It’s so difficult to stay away from you when you’re just around the corner. I run, drive, or bike past your house nearly every day. I know when you are home without even making the effort to find out, and I hate that. I already miss you so desperately that the temptation to simply walk up and knock on your door is something that I fight constantly.
Maybe I could put you out of my head more easily if you were already gone. Somewhere I don’t know, can’t picture, moving on with your life in a way that is foreign to me. If I didn’t have to dread running into you accidentally at practically any moment, putting on a brave face and pretending that seeing you doesn’t break my heart. I don’t know whether I want to hold you or punch you right now, and I shouldn’t do either, so I set my jaw stubbornly and stay away.
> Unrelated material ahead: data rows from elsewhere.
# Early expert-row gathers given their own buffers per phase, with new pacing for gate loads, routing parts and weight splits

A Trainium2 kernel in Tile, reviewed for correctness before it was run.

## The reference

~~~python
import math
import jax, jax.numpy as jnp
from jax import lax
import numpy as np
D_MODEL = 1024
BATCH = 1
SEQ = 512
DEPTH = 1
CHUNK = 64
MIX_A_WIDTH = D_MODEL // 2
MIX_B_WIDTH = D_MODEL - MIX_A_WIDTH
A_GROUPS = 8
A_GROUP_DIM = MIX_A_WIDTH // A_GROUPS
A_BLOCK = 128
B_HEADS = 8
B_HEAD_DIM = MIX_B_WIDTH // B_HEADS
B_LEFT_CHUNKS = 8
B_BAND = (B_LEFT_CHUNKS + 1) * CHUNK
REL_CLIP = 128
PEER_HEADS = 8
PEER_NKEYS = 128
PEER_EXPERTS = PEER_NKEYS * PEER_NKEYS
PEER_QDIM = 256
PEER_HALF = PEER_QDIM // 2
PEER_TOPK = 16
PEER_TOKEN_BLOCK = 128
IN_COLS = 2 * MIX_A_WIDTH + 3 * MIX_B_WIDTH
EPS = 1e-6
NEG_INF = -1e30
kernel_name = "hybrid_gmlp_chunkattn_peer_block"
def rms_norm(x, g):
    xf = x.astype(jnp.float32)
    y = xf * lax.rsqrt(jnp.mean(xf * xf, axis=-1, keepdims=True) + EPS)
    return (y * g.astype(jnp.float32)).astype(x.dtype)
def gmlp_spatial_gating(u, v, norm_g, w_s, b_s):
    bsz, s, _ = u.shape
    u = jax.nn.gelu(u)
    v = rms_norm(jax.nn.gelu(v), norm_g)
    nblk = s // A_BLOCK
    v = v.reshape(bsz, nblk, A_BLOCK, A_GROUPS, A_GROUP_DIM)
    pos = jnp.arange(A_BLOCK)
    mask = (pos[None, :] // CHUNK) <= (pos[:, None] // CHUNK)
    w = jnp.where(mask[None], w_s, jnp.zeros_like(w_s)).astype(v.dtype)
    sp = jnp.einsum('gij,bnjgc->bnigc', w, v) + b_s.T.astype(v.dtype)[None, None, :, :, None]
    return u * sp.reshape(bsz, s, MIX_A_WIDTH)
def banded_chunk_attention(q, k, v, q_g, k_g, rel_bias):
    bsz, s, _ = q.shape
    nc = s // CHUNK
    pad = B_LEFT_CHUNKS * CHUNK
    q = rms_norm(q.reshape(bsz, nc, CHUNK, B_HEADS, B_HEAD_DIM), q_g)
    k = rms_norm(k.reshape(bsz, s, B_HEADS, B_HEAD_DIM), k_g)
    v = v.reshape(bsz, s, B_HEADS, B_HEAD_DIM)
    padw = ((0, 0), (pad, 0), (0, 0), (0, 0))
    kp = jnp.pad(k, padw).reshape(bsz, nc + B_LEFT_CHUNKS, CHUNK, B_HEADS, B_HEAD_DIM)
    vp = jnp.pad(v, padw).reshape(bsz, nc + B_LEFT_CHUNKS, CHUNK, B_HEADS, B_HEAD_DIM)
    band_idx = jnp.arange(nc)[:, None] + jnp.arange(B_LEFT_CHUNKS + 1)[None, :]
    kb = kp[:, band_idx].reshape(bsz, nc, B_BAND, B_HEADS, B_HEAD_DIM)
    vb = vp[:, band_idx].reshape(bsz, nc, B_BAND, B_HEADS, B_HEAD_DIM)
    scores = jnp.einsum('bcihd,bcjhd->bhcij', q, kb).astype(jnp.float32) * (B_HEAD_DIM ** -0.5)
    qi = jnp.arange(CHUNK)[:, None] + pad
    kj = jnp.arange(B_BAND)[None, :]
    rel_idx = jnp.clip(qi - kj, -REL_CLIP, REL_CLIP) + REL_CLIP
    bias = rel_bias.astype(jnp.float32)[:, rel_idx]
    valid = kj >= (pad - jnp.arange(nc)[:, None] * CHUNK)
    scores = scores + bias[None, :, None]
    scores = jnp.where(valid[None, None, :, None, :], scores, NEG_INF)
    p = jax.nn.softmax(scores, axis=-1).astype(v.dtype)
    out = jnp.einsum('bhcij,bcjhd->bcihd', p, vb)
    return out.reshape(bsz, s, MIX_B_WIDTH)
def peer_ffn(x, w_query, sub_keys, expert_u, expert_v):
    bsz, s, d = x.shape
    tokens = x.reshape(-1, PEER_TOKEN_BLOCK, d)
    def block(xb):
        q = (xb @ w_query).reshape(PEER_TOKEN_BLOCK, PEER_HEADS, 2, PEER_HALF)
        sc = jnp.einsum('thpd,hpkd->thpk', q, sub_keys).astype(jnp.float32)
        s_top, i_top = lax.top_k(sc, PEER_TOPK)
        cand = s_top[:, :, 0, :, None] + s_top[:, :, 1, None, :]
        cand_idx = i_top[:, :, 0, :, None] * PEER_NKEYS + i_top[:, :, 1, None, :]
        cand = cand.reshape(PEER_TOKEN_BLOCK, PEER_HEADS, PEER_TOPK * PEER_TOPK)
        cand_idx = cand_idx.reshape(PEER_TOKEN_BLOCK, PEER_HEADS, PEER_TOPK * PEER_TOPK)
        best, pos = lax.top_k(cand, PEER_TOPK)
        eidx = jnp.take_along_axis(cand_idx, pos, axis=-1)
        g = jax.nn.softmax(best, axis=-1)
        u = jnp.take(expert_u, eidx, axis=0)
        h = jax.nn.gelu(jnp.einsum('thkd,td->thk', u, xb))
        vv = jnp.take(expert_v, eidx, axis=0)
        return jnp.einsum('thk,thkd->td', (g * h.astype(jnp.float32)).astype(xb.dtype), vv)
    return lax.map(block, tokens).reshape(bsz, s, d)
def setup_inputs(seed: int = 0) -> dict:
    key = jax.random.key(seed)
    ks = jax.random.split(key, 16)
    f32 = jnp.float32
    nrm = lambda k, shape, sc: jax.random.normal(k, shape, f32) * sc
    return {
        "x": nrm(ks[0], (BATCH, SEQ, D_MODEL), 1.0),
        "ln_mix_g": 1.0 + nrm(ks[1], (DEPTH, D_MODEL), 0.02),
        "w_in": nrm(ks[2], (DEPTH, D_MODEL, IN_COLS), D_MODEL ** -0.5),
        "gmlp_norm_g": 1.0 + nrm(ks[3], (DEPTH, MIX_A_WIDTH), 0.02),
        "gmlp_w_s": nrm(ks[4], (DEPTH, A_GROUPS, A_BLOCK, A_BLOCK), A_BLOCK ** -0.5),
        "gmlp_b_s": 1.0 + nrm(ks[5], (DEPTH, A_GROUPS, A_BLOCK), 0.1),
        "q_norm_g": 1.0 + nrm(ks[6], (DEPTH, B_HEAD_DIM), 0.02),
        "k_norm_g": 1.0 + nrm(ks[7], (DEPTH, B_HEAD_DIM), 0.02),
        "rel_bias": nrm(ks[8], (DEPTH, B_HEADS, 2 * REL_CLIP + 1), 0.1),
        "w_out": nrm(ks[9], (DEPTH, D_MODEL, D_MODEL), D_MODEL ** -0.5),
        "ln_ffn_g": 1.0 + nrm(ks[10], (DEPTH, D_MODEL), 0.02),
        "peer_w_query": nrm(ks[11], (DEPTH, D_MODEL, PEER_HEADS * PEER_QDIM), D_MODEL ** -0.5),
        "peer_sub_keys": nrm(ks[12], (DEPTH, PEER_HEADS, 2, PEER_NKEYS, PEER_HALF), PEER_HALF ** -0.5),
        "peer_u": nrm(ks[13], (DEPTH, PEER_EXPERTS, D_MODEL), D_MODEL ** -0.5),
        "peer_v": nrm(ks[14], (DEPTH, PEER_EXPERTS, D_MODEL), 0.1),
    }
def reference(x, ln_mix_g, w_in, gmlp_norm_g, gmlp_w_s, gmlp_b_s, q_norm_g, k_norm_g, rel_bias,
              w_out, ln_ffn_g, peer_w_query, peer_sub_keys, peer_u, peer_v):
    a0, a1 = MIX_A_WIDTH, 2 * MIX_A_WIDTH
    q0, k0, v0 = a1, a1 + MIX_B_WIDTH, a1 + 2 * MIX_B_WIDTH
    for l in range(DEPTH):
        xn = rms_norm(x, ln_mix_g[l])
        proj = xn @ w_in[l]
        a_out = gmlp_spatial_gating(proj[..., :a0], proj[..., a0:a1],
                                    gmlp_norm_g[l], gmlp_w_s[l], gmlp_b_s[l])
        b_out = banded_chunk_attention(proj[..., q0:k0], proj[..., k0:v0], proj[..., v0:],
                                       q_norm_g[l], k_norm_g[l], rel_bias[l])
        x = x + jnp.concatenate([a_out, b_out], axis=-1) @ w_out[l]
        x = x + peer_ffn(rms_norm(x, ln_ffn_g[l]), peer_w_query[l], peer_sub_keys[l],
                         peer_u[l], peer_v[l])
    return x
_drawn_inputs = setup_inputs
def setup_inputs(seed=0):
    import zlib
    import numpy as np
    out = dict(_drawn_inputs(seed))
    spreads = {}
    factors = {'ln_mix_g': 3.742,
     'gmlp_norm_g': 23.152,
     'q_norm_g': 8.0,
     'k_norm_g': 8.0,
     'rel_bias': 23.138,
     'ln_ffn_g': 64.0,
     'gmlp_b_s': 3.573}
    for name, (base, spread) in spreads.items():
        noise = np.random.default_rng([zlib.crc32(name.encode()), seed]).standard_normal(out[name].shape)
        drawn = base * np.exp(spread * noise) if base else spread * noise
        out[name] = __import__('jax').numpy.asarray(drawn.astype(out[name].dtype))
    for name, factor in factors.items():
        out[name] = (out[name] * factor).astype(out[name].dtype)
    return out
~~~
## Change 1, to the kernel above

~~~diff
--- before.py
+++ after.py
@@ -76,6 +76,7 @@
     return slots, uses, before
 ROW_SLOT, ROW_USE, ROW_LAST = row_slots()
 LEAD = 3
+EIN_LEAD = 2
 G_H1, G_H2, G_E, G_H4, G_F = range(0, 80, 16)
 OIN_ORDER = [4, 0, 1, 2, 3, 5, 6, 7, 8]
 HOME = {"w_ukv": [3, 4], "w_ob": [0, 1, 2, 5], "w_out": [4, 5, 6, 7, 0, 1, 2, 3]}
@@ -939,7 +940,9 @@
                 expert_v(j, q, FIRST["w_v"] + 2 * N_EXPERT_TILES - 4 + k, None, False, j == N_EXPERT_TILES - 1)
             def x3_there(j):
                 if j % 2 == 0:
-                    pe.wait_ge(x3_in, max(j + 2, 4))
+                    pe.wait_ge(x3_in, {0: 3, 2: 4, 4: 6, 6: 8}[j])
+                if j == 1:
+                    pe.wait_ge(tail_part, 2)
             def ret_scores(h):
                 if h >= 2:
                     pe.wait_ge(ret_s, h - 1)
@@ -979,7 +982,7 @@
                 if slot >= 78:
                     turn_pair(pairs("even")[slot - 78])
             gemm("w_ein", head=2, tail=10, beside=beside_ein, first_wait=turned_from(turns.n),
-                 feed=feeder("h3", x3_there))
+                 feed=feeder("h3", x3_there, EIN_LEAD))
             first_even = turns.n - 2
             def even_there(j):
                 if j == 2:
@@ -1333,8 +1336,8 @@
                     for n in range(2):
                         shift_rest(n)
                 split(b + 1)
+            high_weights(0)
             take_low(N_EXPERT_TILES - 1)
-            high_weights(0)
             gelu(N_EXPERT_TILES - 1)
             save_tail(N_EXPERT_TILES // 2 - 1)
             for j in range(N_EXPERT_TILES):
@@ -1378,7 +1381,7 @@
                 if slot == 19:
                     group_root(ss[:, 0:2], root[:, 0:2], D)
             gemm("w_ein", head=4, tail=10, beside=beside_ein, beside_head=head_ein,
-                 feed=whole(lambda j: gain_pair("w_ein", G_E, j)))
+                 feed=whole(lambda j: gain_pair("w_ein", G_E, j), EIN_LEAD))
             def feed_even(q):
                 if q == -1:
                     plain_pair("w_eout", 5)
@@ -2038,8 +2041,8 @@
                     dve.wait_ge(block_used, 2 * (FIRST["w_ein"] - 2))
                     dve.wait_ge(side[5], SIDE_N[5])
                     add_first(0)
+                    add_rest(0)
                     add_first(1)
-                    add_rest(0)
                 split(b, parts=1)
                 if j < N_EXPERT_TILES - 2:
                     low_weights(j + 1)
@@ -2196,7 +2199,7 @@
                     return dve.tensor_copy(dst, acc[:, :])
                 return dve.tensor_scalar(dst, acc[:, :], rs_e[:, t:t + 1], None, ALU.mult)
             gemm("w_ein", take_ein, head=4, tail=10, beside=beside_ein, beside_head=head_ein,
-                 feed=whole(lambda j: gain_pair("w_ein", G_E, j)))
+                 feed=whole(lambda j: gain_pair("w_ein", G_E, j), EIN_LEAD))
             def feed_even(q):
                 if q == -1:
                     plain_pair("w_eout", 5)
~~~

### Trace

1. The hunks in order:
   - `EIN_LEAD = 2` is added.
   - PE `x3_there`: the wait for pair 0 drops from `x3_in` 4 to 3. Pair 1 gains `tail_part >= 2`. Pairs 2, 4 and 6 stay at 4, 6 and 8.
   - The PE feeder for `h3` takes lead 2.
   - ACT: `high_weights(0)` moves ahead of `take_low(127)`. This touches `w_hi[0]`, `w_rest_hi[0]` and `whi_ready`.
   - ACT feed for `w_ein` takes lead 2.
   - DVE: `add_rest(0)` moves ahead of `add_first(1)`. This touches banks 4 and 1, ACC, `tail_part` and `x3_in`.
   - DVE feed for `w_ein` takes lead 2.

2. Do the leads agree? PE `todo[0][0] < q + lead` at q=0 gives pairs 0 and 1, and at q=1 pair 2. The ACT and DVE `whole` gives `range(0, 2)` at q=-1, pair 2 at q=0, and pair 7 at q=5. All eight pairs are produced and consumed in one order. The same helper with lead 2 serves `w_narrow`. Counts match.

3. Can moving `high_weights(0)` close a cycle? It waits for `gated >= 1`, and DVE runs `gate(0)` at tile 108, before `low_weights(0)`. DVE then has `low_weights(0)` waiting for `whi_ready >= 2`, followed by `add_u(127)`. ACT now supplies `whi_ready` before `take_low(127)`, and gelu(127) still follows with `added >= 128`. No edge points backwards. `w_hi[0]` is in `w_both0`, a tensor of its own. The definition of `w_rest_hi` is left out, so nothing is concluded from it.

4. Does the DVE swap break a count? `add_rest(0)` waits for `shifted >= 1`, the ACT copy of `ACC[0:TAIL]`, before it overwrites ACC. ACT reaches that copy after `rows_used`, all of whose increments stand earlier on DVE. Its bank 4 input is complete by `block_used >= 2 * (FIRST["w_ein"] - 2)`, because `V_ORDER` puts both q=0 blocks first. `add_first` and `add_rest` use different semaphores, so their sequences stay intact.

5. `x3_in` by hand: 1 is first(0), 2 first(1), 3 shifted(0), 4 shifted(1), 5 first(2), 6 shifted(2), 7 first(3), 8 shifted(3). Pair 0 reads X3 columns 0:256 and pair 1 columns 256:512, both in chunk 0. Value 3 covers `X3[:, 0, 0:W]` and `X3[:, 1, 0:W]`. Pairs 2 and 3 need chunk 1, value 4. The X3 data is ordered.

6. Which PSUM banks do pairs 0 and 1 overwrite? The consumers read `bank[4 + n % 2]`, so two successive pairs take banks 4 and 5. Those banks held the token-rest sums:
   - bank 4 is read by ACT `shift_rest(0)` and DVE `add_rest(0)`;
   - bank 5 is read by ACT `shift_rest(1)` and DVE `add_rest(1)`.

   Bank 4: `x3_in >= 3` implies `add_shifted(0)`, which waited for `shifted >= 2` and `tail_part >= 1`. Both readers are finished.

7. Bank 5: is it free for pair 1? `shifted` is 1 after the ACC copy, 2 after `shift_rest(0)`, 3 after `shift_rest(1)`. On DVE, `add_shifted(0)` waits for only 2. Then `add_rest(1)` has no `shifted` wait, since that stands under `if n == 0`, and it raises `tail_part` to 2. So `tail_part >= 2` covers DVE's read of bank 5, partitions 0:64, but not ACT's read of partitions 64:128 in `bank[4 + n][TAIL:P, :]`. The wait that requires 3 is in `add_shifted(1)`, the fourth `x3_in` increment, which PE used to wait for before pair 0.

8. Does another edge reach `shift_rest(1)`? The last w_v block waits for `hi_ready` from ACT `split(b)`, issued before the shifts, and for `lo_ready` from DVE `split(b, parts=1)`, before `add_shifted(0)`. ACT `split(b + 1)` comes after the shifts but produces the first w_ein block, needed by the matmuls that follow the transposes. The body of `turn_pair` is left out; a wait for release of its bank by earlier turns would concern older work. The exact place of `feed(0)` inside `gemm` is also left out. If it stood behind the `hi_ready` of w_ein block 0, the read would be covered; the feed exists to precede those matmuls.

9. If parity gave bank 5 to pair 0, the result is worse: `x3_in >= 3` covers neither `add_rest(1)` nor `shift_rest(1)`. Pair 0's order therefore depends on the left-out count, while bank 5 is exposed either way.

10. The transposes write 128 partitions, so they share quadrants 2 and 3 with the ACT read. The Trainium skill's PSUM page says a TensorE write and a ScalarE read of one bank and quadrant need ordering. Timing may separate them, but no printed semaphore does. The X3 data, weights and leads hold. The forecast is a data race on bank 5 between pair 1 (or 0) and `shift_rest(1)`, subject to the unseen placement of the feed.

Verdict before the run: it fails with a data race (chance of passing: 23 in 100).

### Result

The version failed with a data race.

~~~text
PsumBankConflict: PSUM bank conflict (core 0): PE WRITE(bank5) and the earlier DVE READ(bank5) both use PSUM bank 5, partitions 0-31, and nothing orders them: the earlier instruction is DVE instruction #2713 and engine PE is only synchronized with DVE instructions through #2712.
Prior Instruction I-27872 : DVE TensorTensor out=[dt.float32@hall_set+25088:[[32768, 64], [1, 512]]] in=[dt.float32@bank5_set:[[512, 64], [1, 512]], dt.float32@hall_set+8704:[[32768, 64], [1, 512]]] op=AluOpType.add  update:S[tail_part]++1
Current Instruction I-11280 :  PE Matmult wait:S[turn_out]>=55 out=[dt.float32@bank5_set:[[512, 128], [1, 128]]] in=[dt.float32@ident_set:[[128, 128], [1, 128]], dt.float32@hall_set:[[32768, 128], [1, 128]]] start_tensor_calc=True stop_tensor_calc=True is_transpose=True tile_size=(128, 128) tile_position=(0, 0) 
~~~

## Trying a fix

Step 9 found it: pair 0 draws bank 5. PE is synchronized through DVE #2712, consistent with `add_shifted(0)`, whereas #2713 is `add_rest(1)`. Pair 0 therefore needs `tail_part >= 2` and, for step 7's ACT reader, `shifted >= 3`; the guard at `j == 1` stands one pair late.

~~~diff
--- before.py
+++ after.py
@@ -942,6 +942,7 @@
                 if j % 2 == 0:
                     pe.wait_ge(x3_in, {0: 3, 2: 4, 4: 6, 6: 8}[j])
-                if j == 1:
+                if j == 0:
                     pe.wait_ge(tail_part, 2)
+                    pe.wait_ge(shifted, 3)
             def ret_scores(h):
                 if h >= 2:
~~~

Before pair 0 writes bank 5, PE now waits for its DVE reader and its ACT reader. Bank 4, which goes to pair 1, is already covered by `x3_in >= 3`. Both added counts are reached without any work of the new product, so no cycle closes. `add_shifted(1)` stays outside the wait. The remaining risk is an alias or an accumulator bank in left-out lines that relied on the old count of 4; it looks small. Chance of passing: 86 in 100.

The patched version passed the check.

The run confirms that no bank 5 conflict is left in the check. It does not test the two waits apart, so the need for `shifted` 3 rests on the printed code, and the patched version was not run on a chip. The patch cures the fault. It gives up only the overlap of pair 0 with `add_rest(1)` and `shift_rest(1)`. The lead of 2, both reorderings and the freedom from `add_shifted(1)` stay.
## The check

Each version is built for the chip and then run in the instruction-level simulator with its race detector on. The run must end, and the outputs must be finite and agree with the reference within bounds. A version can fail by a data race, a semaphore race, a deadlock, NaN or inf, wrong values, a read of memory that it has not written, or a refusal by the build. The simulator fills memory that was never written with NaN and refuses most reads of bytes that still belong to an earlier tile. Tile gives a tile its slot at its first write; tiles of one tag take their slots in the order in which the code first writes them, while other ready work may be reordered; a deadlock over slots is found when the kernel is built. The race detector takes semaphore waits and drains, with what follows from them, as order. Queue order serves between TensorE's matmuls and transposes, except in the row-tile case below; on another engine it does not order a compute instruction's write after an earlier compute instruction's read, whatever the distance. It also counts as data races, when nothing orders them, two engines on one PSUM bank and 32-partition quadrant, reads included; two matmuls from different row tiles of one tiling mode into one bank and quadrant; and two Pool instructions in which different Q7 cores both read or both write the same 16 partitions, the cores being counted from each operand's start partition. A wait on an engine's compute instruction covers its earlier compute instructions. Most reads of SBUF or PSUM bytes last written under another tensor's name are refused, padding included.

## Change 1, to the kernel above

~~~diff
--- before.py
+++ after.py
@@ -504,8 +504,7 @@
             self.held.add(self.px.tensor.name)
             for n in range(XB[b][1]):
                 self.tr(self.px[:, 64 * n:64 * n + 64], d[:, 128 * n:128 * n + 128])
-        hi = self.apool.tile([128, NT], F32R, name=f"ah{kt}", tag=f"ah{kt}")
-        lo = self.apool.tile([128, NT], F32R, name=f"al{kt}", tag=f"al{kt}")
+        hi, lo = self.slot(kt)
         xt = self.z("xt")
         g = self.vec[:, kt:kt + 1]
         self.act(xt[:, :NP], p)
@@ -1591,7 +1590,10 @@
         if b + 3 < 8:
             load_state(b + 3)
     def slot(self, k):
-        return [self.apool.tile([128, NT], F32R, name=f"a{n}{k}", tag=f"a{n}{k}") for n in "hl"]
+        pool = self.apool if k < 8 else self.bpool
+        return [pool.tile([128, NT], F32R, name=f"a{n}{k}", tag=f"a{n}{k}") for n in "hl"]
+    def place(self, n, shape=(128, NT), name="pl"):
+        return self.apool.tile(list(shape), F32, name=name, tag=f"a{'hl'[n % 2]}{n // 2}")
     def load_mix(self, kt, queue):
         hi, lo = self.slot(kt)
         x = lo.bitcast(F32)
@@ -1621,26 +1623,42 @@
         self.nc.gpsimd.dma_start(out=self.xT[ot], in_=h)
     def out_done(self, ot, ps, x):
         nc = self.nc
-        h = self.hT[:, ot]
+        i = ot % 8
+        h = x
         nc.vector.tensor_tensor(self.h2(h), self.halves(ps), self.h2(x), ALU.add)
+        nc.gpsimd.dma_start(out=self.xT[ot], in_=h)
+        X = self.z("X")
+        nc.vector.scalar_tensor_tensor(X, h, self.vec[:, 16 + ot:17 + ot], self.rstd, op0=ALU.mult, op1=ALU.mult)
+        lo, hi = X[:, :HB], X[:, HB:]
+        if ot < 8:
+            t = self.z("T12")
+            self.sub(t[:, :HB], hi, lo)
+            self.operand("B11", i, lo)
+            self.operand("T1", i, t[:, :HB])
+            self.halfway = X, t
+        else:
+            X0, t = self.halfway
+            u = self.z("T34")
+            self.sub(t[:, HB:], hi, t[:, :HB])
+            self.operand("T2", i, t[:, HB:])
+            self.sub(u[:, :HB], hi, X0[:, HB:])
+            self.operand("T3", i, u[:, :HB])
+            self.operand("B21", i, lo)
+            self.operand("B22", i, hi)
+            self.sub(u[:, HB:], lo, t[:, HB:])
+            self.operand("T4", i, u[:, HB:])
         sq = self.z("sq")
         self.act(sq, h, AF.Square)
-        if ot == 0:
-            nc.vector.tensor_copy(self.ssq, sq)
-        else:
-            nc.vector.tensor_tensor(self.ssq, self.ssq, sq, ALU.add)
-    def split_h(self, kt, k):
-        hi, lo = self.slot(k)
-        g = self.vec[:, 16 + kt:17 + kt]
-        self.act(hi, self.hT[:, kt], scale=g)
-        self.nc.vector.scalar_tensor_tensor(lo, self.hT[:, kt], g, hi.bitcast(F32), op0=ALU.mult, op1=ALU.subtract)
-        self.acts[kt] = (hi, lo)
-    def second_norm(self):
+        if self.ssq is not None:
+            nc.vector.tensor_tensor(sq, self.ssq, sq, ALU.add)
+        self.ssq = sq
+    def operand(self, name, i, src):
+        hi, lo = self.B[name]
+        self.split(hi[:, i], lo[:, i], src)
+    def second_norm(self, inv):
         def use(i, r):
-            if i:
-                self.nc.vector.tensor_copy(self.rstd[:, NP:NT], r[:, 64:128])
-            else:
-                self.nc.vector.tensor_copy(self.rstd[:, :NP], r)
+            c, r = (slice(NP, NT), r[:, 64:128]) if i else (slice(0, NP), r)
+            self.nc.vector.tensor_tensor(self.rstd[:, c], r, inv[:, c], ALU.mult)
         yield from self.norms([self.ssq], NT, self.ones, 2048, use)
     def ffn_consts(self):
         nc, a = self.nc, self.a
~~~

It’s ridiculously difficult to stay out of my head, to dismiss memories of our happy past when everywhere I go has some vestige of you attached. Maybe I need to leave too, get out of this small town that I’ve only ever really known as part of the pair that once included you. Maybe I need to reimagine it for myself, on my own, but that feels almost impossible at the moment. This is the first heartbreak I’ve experienced without the support of a network of friends to lift me up. Sometimes it’s as if I’m sinking into a chasm of loneliness that I’ve dug on my own like all I’ve done in my life is fall into one misstep after another.
The problem is that I can’t run away from myself, no matter how hard I try. I’ve been in this headspace before and pushing it aside didn’t fix anything. I’ve worked on healing myself from the inside out before, but I didn’t dig deep enough. I’m beginning to understand that my pain is something that will never go away on its own, or find a cure in the love of another. It has to be dealt with every single day in real-time, with care and tenderness towards all the wounded parts of me. It is the reason that I keep choosing partners who cannot give me the love that I crave. To be fair, no one can because I have to fill that void for myself, somehow, some way.
Some stupid part of me, deep inside, hopes you come back even though I know you won’t. I am well aware that our relationship had issues brought on by the baggage that both of us have not addressed. I don’t know that you will ever care enough to face and transform yours, and that’s not my problem any longer. As much as I wish you would, it doesn’t matter. You’re not mine anymore and I don’t know if I would even pick you again if I was a healthy, emotionally whole individual.
All that I want from the universe right now is to laugh in your arms again, but I understand that’s the one thing that’ll keep ruining me, so I fight my own deeply ingrained, dysfunctional instincts and I stay away. And yet, still, in spite of myself, I wish that you would come get me and make it all okay.